Sunday, 30 May 2010

Phoenix Garden - reviving

On the edge of the Covent Garden area, the Phoenix Garden is a haven for workers. Both Centrepoint, a '60s landmark, and St. Giles', a fine but dilapidated Georgian church, are visible through trees.
For a small site, the garden has a wide range of quiet corners.  Intrigue and variation is created by paths and hardstandings for benches in a range of materials. 
There is clearly a design eye at work with plant texture, successional interest and exploitation of aspect considered (see Echium, left, with the back of Shaftesbury Avenue cinema behind).  Also, wildlife is encouraged with this Belfast sink pond and this gabion planter - crevices for invertebrates - and insect friendly planting.  Pigeons aren't the only birds; I saw finches and heard lots of tweeting in between the beep beeps of dustbin lorries reversing. This is a space that delights and calms with subtle art in the centre of the city.

Sunday, 16 May 2010

Nematode nemesis of slugs

Uh-oh.  It had to happen.  After the rain broke the recent dry spell last week, out came the slugs.

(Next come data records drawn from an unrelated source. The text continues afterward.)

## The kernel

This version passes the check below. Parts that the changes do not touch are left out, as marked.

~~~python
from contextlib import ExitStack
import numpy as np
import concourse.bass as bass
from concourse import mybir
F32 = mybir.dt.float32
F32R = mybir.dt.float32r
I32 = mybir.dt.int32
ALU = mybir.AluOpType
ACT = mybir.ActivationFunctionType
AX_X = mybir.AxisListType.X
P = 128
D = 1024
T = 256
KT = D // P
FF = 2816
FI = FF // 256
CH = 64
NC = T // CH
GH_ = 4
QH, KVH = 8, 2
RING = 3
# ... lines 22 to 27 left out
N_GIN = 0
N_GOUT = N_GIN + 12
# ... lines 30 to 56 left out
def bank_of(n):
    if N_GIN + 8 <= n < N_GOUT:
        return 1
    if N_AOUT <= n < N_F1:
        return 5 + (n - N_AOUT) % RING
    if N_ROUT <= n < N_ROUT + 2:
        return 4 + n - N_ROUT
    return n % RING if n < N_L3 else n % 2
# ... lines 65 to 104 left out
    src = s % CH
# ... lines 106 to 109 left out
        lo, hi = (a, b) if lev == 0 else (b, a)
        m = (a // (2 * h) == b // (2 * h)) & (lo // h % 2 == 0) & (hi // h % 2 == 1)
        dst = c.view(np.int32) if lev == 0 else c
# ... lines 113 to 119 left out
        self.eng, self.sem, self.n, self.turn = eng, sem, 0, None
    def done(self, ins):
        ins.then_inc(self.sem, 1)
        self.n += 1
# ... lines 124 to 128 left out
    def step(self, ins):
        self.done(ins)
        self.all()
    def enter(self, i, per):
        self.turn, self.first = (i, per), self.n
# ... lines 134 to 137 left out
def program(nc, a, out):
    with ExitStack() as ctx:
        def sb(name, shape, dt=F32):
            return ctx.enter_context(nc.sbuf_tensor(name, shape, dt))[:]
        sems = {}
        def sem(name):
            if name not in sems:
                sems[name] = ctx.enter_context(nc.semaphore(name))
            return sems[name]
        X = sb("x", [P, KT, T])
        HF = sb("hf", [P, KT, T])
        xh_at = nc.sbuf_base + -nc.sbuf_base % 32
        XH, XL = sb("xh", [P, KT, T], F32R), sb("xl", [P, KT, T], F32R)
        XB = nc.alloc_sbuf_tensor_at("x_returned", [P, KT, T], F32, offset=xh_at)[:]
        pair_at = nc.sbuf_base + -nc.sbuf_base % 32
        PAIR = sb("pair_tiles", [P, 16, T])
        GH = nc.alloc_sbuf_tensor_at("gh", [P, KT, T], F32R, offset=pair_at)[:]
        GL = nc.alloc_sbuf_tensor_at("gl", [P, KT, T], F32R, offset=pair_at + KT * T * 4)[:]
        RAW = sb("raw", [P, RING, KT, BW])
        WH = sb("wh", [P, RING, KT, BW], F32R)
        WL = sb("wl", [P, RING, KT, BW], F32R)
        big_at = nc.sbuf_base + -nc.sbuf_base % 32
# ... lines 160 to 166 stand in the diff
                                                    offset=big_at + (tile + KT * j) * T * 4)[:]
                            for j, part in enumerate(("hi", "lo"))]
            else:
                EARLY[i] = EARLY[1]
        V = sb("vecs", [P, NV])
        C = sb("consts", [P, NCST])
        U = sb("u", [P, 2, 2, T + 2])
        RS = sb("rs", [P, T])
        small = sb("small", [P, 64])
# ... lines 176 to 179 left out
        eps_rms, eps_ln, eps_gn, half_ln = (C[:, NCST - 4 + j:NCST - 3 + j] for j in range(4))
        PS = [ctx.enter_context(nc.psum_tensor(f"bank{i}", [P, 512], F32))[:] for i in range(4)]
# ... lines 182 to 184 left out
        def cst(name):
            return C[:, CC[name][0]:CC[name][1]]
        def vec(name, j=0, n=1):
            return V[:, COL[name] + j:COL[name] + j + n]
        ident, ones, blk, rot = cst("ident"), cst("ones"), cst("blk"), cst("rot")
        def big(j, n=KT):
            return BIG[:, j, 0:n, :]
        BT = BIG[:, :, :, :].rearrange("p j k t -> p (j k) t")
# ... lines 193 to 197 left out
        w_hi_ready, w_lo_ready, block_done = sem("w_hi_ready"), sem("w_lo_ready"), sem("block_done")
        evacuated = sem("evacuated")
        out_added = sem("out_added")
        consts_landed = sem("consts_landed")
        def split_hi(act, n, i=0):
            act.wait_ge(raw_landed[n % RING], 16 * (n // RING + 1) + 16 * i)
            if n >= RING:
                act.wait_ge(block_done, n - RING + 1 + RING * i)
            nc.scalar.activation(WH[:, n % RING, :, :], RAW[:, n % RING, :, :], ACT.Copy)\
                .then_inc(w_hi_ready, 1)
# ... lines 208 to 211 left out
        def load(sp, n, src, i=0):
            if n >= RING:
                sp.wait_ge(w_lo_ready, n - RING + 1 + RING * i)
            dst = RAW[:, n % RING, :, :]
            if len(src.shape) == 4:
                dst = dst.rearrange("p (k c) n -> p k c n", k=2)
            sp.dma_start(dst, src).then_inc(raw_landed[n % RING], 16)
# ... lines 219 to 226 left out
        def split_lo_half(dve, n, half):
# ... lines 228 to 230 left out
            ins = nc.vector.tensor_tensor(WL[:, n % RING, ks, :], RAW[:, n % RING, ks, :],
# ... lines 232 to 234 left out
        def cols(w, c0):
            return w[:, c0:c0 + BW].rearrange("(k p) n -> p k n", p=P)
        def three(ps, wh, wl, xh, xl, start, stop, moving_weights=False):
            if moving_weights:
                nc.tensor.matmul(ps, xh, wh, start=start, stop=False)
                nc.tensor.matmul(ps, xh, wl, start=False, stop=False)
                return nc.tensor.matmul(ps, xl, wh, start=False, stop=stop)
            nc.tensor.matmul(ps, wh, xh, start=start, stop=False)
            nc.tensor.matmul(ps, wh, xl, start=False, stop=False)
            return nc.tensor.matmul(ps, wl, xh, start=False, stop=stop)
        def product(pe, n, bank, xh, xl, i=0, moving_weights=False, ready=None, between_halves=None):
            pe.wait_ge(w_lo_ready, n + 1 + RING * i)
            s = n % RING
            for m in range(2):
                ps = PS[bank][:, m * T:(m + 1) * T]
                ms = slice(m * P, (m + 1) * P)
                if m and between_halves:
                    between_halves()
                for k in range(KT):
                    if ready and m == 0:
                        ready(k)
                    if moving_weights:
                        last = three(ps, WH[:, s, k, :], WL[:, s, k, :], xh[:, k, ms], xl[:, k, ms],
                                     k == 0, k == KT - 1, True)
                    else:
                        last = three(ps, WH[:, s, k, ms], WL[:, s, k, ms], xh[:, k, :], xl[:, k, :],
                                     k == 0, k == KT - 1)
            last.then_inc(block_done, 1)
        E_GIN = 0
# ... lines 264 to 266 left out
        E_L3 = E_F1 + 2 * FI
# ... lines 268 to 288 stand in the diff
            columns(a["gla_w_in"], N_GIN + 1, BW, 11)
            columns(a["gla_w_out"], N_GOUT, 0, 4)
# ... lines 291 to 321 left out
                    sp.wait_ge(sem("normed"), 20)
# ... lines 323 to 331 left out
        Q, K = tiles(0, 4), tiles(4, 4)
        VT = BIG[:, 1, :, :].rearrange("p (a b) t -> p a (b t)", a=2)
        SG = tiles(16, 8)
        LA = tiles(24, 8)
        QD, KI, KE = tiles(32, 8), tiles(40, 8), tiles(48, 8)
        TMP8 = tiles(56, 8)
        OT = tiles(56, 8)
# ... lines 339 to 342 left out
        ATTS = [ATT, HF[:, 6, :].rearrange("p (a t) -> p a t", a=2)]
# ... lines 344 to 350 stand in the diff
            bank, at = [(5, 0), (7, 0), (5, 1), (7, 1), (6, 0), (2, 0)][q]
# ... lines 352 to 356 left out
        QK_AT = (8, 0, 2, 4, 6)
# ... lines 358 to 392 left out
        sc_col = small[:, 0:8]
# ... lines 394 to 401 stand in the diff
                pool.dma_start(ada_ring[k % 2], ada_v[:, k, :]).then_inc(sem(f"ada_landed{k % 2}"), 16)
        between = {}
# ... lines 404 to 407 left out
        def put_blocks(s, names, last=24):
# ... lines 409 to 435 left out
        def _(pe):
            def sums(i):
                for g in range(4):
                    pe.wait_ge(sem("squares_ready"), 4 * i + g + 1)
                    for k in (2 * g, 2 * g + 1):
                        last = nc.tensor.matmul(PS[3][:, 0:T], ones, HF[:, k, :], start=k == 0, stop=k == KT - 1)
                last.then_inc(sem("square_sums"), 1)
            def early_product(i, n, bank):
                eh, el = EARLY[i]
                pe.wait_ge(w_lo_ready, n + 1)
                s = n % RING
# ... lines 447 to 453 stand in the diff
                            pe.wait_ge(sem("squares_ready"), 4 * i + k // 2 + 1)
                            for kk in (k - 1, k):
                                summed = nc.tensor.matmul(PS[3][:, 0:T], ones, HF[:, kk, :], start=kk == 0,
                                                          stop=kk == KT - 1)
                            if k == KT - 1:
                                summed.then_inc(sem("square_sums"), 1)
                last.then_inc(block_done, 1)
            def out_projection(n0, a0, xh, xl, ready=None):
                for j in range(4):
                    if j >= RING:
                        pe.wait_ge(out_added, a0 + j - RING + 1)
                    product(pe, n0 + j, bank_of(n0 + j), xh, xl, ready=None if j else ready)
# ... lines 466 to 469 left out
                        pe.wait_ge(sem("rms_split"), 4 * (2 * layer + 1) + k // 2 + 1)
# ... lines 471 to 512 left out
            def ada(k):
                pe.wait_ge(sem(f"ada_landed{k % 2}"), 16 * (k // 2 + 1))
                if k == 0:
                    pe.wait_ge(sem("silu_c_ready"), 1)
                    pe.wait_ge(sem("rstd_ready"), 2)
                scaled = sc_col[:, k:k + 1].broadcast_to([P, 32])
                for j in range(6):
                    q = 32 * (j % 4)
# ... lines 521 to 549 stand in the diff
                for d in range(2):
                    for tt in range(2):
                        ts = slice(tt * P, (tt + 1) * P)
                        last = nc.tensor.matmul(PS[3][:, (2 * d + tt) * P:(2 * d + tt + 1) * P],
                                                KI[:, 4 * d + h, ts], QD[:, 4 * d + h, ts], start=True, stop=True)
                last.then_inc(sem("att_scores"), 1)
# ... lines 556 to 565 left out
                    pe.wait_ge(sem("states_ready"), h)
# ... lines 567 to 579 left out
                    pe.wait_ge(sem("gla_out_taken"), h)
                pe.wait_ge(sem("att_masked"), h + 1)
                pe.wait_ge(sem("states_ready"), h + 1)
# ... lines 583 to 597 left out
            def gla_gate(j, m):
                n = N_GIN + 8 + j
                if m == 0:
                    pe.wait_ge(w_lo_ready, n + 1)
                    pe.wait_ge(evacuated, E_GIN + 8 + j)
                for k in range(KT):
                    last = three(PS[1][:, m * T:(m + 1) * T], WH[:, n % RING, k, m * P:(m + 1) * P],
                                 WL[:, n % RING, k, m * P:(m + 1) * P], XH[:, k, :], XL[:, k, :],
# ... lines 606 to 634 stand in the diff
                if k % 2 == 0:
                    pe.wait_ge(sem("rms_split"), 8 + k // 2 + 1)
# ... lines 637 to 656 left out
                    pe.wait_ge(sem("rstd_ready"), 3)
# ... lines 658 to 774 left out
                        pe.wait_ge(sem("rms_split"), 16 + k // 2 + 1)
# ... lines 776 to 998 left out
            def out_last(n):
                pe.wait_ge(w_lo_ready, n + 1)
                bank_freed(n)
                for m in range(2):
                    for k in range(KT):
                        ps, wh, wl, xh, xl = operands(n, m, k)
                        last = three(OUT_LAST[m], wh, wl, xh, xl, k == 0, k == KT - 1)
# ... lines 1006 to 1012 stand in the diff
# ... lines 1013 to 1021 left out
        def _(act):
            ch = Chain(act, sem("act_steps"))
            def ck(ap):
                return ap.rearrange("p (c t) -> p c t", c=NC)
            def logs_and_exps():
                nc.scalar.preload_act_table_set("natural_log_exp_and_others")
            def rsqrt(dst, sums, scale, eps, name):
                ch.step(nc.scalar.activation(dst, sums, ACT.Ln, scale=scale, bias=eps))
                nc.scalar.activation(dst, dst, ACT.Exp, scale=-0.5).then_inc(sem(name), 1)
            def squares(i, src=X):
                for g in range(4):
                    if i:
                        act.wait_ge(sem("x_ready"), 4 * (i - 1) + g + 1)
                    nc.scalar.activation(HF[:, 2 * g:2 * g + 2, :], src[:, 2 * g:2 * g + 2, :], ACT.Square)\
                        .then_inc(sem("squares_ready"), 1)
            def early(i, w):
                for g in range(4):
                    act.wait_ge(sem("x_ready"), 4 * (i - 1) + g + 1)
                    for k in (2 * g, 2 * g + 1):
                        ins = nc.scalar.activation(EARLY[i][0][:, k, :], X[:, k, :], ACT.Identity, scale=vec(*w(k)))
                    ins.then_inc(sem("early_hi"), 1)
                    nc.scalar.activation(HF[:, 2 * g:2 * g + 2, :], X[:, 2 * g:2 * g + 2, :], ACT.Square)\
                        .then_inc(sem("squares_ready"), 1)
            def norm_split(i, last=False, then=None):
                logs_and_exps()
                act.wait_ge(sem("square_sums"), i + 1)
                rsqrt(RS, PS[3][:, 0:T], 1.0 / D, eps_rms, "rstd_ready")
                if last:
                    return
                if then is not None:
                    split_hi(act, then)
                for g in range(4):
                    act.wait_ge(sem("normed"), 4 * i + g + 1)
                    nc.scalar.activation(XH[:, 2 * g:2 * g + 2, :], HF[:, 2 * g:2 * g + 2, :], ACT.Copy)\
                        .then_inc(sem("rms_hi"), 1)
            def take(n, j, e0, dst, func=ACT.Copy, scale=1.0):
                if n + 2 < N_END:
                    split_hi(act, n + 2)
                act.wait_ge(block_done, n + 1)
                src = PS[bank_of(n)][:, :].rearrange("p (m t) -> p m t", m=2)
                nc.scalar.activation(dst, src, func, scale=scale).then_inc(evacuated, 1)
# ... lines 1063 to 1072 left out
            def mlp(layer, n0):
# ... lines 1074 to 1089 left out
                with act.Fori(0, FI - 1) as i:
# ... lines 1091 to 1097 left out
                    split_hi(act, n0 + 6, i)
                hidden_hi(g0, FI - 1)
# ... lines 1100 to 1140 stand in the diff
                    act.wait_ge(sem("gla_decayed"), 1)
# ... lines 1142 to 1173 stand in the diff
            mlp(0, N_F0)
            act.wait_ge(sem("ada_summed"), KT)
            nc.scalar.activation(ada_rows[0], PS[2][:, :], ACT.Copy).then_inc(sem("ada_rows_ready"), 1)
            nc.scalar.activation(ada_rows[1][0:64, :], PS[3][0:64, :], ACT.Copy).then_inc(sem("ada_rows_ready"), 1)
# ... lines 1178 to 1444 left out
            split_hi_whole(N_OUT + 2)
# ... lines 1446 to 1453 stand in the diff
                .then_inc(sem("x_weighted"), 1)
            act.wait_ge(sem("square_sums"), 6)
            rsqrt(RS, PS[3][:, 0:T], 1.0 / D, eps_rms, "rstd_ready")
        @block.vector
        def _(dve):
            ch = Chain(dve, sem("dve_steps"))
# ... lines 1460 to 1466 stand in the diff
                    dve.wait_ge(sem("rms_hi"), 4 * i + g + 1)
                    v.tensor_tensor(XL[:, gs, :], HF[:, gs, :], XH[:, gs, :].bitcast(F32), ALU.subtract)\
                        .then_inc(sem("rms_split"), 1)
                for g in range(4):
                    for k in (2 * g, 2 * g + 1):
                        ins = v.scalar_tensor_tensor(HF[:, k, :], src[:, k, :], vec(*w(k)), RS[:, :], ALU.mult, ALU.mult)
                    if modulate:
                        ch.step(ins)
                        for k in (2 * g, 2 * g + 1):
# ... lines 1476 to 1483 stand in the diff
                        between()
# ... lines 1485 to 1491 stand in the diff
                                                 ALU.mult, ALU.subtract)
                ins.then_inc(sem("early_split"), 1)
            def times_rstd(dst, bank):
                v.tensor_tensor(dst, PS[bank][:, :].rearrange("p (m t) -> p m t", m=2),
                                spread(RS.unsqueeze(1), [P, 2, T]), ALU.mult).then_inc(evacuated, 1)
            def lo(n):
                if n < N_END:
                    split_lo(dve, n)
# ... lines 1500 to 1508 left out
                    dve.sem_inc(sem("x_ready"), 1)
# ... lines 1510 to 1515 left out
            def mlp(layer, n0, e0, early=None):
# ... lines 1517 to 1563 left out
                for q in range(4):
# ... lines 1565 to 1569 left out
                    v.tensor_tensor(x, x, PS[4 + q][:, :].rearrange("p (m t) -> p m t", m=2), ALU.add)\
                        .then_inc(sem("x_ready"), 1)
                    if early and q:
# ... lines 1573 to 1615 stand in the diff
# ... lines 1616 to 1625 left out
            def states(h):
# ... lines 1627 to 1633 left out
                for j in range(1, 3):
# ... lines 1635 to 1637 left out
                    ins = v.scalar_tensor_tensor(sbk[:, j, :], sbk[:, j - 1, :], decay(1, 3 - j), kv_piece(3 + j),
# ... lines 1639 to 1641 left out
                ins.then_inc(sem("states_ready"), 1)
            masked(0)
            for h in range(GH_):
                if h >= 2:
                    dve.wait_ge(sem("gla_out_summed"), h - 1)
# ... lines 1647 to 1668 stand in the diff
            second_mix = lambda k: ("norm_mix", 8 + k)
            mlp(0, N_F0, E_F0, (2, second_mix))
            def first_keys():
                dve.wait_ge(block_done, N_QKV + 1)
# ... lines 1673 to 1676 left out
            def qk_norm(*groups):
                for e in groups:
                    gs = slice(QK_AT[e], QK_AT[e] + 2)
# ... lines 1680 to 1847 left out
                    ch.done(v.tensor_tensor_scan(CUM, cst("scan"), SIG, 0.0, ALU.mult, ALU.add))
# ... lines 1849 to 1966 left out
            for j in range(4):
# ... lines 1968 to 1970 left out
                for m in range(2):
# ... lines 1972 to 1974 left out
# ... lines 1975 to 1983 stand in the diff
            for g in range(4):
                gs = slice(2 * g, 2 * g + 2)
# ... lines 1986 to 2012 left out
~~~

My quick growing early pak choi has been ravaged.  An allotment neighbour and I have been using anti-slug nematodes for a couple of years and it really makes the difference between getting in the crops and despair.  

Generally you buy the nematodes in packets sufficient for an area 40 or 100 metres' square.  It's worth shopping around on the internet and always check the postage costs.  Put the package in the fridge when it arrives 'til you are ready.  Ensure it will be sent in a padded envelope that will fit through your letter box.  One supplier once sent it in an oversized box so it went to the post office and I couldn't get there for a few days. Check the use-by date.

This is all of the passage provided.